剣はブルタール伯の喉に刺さってはいない。横をかすめて後ろの壁に突き刺さっているだけだ。
この手の精神干渉系の魔術は実際には、戦場などでは役に立たない場合が多い。
これは幻だと認識されるだけで、簡単に解けてしまう。普及した後は大道芸以外にはさっぱり役に立たなかった。
この時はまだ、あまり魔術が発達していなので仕方がない。
私が使った精神干渉系の魔術は恐怖を増幅させるだけの最も簡易的なものだが、実用化は十年後だ。
魔術を解いたのでもう問題ないはずだが、皆、青ざめたままだ。文官気質の彼らには少し刺激が強すぎたのかもしれない。

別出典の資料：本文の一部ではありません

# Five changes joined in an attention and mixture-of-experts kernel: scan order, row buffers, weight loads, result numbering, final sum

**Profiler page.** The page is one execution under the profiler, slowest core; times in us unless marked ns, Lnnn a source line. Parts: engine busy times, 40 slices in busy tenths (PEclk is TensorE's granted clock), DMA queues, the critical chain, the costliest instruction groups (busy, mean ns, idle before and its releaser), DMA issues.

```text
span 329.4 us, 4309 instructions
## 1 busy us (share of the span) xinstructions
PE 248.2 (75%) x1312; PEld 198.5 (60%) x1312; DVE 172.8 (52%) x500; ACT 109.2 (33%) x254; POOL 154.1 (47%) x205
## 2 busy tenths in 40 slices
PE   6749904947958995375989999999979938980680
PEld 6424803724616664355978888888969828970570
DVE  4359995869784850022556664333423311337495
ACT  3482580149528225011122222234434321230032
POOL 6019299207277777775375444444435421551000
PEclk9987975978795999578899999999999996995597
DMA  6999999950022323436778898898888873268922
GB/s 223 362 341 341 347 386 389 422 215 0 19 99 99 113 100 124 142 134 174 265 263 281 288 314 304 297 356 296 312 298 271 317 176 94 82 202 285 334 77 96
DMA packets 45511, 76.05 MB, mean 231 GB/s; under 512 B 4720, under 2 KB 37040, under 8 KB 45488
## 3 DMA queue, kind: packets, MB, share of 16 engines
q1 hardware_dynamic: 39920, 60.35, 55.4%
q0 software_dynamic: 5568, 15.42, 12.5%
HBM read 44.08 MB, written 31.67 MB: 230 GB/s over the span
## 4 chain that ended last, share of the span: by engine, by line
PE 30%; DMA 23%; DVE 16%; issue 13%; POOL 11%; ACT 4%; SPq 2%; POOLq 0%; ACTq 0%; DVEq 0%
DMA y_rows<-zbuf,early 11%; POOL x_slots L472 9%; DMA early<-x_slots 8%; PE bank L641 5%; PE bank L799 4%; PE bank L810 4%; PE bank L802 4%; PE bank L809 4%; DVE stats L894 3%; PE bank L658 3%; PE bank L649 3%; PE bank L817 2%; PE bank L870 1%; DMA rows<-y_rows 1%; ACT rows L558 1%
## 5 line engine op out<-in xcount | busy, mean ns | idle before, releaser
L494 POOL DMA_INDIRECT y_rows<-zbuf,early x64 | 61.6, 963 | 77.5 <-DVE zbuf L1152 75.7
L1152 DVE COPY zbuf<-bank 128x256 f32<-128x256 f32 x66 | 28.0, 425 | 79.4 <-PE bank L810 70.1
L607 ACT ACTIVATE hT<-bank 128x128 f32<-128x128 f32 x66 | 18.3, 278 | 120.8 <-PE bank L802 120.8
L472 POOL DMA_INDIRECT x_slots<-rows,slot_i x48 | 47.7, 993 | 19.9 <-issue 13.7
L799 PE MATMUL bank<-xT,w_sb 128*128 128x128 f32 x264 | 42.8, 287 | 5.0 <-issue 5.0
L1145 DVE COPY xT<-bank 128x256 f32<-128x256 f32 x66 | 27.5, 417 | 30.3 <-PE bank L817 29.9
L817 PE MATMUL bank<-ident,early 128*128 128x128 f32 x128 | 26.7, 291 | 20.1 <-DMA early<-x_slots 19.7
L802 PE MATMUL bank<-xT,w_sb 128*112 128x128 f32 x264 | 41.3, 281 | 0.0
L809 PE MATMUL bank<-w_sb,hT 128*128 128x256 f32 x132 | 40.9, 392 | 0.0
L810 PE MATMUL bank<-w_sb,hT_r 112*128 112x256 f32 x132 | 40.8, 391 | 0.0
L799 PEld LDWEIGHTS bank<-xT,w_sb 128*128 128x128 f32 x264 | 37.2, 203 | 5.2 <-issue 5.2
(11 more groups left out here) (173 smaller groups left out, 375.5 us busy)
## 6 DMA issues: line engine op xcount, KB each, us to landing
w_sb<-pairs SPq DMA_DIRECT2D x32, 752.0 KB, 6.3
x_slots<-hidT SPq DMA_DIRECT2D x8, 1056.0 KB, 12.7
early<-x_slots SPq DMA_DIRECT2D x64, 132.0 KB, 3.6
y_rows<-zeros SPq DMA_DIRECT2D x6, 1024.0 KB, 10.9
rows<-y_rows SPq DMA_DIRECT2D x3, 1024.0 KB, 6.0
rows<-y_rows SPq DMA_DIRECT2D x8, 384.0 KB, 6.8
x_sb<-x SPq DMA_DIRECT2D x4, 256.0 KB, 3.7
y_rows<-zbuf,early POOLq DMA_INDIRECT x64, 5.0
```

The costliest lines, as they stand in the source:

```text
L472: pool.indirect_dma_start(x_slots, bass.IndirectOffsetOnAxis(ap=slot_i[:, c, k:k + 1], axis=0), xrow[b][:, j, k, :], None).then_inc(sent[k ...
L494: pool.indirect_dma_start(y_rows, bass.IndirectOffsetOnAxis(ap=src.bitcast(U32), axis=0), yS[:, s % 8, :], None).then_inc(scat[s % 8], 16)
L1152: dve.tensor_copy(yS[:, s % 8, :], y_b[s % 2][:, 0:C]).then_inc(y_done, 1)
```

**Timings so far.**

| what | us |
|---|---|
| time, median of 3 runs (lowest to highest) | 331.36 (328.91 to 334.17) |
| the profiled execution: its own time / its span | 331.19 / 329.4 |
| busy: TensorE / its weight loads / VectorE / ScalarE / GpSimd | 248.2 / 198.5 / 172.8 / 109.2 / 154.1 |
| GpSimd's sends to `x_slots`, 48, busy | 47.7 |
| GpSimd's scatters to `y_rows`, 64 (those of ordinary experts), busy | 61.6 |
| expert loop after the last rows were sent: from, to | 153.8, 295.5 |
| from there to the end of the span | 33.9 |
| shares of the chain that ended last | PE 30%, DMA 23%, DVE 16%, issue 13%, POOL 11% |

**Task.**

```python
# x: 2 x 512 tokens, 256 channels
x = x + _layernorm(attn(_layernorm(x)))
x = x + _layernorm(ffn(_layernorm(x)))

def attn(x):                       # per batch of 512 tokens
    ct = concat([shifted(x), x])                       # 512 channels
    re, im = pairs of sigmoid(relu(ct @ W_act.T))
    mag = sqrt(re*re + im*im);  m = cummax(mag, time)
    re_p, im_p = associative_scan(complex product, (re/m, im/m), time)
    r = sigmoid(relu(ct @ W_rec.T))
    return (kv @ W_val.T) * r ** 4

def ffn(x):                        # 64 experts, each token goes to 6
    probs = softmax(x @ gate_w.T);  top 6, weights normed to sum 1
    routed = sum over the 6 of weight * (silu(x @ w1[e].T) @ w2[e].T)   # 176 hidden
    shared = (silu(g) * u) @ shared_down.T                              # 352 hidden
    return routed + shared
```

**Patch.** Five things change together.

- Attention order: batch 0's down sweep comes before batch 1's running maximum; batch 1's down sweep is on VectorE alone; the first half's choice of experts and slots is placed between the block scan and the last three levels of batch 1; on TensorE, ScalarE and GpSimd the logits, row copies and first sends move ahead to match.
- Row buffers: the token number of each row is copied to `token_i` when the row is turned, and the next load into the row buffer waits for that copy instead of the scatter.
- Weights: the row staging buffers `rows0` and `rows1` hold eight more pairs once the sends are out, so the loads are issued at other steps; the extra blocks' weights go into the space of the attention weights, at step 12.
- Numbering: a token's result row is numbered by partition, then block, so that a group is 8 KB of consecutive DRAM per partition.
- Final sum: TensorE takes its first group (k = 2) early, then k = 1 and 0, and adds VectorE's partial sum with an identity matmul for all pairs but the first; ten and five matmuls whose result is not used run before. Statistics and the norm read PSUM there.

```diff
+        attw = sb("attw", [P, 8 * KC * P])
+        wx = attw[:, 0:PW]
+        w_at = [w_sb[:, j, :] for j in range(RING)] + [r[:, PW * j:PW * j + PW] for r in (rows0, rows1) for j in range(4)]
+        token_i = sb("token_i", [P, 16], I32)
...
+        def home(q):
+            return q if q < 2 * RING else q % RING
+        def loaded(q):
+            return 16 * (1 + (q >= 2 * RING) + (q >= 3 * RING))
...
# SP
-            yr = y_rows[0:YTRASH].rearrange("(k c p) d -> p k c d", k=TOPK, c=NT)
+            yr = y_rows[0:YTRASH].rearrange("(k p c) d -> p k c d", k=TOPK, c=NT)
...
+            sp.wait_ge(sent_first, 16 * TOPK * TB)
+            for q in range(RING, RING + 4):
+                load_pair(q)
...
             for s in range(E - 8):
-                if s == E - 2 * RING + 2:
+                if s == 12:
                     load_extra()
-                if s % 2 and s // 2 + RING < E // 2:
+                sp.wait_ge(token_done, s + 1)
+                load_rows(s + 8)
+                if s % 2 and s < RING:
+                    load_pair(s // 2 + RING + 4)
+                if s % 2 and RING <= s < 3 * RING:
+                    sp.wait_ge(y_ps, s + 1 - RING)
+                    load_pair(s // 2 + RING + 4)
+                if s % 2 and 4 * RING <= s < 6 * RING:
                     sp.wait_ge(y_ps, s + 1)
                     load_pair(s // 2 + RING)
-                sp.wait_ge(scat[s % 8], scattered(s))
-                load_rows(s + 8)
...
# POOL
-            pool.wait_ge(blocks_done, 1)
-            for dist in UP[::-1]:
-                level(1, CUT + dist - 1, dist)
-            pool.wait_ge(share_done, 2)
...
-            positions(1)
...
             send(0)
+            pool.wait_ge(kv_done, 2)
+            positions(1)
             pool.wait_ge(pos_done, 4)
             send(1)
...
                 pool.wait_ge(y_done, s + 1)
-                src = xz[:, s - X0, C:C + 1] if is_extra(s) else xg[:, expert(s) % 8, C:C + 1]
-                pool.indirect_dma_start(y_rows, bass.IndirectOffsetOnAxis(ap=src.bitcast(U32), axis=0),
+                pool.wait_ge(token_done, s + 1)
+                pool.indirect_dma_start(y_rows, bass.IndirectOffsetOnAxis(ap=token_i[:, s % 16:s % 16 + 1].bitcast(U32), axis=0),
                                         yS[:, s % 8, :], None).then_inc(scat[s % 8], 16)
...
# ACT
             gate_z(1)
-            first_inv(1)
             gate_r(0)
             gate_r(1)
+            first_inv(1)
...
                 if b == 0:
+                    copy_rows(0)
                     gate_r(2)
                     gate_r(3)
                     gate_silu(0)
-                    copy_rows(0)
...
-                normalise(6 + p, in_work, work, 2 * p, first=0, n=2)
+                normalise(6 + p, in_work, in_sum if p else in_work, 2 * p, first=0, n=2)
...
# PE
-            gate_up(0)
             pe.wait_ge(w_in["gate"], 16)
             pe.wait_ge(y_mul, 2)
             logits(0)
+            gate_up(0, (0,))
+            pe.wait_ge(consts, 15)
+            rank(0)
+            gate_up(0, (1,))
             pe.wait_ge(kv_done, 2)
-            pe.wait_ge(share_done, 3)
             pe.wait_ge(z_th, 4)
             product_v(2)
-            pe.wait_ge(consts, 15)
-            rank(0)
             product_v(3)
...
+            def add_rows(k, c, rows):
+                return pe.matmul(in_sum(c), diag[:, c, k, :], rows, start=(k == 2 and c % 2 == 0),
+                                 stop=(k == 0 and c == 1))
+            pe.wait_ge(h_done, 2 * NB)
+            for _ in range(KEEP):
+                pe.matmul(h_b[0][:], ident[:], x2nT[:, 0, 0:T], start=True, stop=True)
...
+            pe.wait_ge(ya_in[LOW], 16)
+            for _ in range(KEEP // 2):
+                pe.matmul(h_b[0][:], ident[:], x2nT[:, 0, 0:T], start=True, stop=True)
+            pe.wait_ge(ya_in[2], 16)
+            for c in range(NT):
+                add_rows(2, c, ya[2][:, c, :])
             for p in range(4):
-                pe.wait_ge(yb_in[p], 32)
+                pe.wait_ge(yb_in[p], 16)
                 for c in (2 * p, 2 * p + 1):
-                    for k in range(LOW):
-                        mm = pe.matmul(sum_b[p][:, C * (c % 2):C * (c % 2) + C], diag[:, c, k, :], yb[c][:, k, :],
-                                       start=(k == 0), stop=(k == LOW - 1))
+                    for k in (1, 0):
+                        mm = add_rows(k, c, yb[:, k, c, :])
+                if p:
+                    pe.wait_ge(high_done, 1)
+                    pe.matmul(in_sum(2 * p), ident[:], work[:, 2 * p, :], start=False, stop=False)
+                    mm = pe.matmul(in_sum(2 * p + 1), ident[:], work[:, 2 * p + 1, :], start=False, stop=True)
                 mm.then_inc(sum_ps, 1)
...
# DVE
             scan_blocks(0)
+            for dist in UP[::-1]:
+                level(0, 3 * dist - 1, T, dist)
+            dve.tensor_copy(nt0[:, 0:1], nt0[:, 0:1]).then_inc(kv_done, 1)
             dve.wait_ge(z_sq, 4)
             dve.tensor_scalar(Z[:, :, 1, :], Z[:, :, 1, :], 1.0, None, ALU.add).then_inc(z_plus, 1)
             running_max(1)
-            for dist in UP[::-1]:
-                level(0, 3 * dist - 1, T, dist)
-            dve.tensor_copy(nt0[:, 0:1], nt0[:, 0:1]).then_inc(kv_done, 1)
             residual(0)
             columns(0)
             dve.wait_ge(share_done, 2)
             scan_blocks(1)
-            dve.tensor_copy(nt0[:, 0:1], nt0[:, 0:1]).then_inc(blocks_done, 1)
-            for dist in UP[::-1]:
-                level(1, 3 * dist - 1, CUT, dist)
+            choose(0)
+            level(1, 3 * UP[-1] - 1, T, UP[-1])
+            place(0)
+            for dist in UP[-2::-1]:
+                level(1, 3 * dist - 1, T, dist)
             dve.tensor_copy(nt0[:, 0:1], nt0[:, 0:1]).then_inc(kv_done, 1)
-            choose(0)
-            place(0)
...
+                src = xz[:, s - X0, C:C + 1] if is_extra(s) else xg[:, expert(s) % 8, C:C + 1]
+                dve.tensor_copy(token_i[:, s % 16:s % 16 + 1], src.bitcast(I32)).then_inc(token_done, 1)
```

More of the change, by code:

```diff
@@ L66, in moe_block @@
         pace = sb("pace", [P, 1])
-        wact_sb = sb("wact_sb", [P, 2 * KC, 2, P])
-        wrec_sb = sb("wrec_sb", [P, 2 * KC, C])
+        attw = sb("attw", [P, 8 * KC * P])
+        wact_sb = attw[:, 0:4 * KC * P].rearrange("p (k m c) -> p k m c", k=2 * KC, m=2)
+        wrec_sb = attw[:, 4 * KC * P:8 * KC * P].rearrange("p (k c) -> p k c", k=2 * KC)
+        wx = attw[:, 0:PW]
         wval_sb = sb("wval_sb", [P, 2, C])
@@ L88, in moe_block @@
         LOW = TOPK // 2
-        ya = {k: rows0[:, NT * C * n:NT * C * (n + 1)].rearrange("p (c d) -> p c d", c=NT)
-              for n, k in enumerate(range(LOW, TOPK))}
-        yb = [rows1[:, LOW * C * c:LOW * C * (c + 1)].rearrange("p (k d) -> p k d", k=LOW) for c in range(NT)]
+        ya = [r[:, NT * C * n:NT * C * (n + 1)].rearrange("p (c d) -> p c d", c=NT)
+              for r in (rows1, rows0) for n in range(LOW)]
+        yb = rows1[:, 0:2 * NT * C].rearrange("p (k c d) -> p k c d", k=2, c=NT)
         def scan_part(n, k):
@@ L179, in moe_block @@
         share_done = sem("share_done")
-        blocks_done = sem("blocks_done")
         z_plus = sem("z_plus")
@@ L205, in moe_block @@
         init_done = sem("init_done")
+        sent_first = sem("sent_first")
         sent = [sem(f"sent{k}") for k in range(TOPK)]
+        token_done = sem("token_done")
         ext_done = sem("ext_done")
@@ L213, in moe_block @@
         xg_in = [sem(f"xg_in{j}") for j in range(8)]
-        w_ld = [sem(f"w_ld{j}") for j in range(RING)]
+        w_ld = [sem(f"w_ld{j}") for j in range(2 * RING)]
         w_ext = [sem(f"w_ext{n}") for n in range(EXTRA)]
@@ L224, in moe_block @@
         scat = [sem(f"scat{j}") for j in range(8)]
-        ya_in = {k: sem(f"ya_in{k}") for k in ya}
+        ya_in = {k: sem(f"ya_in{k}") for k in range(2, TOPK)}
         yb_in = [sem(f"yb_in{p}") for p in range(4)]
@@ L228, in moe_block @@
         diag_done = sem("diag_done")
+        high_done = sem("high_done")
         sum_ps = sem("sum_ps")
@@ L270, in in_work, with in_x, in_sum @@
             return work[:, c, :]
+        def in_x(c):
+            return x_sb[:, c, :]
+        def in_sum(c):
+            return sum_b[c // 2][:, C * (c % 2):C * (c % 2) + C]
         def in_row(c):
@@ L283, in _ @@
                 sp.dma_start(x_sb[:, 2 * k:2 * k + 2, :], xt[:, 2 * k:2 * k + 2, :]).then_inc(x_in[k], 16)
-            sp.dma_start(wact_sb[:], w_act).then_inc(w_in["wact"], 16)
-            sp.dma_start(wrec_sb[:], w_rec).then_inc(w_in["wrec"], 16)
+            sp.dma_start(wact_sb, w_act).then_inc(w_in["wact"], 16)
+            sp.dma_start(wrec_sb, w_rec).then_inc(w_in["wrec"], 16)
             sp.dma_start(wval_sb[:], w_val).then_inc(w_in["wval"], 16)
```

「ブルタール伯、貴様からは領地と全財産を没収。一族郎党追放とする。運び出せ」
私の言うことを聞かないばかりか、暴言を吐くような人間はいらない。
公衆の面前でここまでの醜態をさらした以上、ブルタールの権威は失墜した。
前と同じように、反乱を起こす可能性もあるが、ひねりつぶせば問題ない。
さらにすべての権力と財産を奪い取る。ここまですればもう何もできまい。
「私はたった一人の公爵令嬢。そして今はフレイヘルム公爵だ。私に摂政はいらん。不服か?」
私の問いかけに皆、無言で応じる。
彼らの私を見る目は小娘を見る目から恐怖のまなざしへと変わった。
一様に跪き、首を垂れた。
だが、まだ、本当に忠義を誓ったとは到底思えない。
私は家臣たちの中にくすぶる反抗の火種を見逃しはしない。
「大変結構。クロノスもういいぞ」
私は神器、クロノスに呼びかける。クロノスはゆっくりと私の手の中に戻る。
再び剣を下へかざし、忠誠の儀を執り行う。
これで父の全権限を引き継ぎ、私は名実ともにフレイヘルム公爵となった。